Available Formulations

Clonazepam is available as oral tablets (0.5 mg, 1 mg, 2 mg) and orally disintegrating tablets (0.125 mg, 0.25 mg, 0.5 mg, 1 mg, 2 mg). The orally disintegrating tablets dissolve on the tongue without water. Clonazepam is a Schedule IV controlled substance due to its potential for abuse and dependence. Generic formulations are widely available.

Medical Uses

Clonazepam is FDA-approved for the treatment of Lennox-Gastaut syndrome (petit mal variant), akinetic seizures, myoclonic seizures, absence seizures (when succinimides fail), and panic disorder with or without agoraphobia. Off-label uses include other anxiety disorders, restless legs syndrome, REM sleep behavior disorder, acute mania, tardive dyskinesia, and essential tremor.

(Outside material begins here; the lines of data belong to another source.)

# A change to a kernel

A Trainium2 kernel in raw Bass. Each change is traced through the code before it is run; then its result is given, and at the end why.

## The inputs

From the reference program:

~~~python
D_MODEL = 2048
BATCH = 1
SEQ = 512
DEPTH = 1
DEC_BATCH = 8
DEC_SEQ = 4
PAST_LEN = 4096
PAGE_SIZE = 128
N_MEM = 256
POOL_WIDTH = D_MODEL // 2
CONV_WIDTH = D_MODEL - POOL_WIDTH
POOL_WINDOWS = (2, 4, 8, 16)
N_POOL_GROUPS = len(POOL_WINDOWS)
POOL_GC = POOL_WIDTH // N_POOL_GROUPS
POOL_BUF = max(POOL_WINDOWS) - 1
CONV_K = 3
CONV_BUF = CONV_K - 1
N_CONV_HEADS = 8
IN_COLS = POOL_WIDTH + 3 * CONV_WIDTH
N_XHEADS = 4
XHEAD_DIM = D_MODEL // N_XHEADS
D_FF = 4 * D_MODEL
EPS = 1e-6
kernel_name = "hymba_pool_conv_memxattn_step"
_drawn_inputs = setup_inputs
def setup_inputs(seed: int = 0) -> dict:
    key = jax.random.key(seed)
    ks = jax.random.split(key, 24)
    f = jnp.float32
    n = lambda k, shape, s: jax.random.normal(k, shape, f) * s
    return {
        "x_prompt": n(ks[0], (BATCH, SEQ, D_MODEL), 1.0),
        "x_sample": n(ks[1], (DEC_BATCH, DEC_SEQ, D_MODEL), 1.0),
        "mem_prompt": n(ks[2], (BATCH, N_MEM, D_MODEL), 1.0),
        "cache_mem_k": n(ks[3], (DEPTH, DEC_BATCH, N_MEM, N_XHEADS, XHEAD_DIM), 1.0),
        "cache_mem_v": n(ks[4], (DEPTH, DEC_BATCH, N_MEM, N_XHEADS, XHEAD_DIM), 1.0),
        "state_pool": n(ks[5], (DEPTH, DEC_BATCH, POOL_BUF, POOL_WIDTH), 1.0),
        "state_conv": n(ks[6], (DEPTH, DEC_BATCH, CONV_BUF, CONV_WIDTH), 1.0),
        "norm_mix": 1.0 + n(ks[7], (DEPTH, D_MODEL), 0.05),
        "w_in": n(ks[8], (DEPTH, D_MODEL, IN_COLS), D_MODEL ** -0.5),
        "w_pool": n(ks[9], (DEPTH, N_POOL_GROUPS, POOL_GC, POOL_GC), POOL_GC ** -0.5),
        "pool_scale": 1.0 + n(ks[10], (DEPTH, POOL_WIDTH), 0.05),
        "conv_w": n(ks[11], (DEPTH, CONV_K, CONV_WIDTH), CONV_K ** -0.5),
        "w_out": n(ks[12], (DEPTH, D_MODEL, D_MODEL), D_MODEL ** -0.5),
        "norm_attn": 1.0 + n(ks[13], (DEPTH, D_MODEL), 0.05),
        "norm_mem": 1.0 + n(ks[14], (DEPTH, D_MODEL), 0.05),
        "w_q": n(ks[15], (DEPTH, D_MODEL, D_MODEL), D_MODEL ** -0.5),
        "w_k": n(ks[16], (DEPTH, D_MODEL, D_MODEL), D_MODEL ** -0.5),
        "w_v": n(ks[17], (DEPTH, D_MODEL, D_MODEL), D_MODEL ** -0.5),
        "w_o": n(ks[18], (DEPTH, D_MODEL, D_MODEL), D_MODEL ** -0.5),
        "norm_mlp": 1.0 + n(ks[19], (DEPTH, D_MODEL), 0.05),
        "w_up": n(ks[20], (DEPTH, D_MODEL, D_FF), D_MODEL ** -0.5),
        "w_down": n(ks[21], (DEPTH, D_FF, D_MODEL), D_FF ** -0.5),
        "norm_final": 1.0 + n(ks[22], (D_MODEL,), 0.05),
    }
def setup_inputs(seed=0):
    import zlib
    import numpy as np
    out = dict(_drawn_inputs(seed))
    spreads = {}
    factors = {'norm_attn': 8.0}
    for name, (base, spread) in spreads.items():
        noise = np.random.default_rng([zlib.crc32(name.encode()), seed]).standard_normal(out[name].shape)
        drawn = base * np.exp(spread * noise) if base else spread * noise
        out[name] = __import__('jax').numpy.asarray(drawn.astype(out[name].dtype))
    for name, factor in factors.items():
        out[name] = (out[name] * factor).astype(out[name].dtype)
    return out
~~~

It is often used as adjunctive therapy in complex seizure disorders.

Dosing Guidelines

For seizure disorders in adults, treatment typically starts at 0.5 mg three times daily, increasing by 0.5-1 mg every 3 days until seizures are controlled or side effects occur. Maintenance doses range from 1-20 mg daily in divided doses. For panic disorder, the starting dose is 0.25 mg twice daily, increasing to a target of 1 mg daily after 3 days. Maximum dose for panic is 4 mg daily. Pediatric dosing is weight-based: 0.01-0.03 mg/kg/day initially, not exceeding 0.05 mg/kg/day in divided doses. Elderly patients should start at lower doses.

Important Safety Information

Clonazepam carries a boxed warning regarding concomitant use with opioids, which can result in profound sedation, respiratory depression, coma, and death. The medication has significant potential for dependence and withdrawal; abrupt discontinuation can cause seizures even in patients taking it for non-seizure indications. Withdrawal should be gradual (0.125 mg twice daily reduction every 3 days). Paradoxical reactions (increased anxiety, aggression) may occur. Use is contraindicated in acute narrow-angle glaucoma and significant liver disease.

Drug Interactions

Concurrent use with opioids, alcohol, or other CNS depressants increases sedation and respiratory depression risk. CYP3A4 inhibitors (ketoconazole, fluvoxamine) can increase clonazepam levels. CYP3A4 inducers (phenytoin, carbamazepine, rifampin) can decrease levels. Clonazepam may increase phenytoin levels. Caution is needed with other psychotropic medications. Alcohol should be avoided.

Special Populations

Clonazepam is associated with an increased risk of congenital malformations when used during the first trimester (Category D). Use during late pregnancy may cause neonatal withdrawal or floppy infant syndrome. It is excreted in breast milk; breastfeeding is not recommended. Safety and efficacy have been established in pediatric patients for seizure disorders but not for panic disorder. Elderly patients are more sensitive to benzodiazepines and should use lower doses. Dose reduction is recommended in hepatic impairment; use is contraindicated in severe hepatic disease.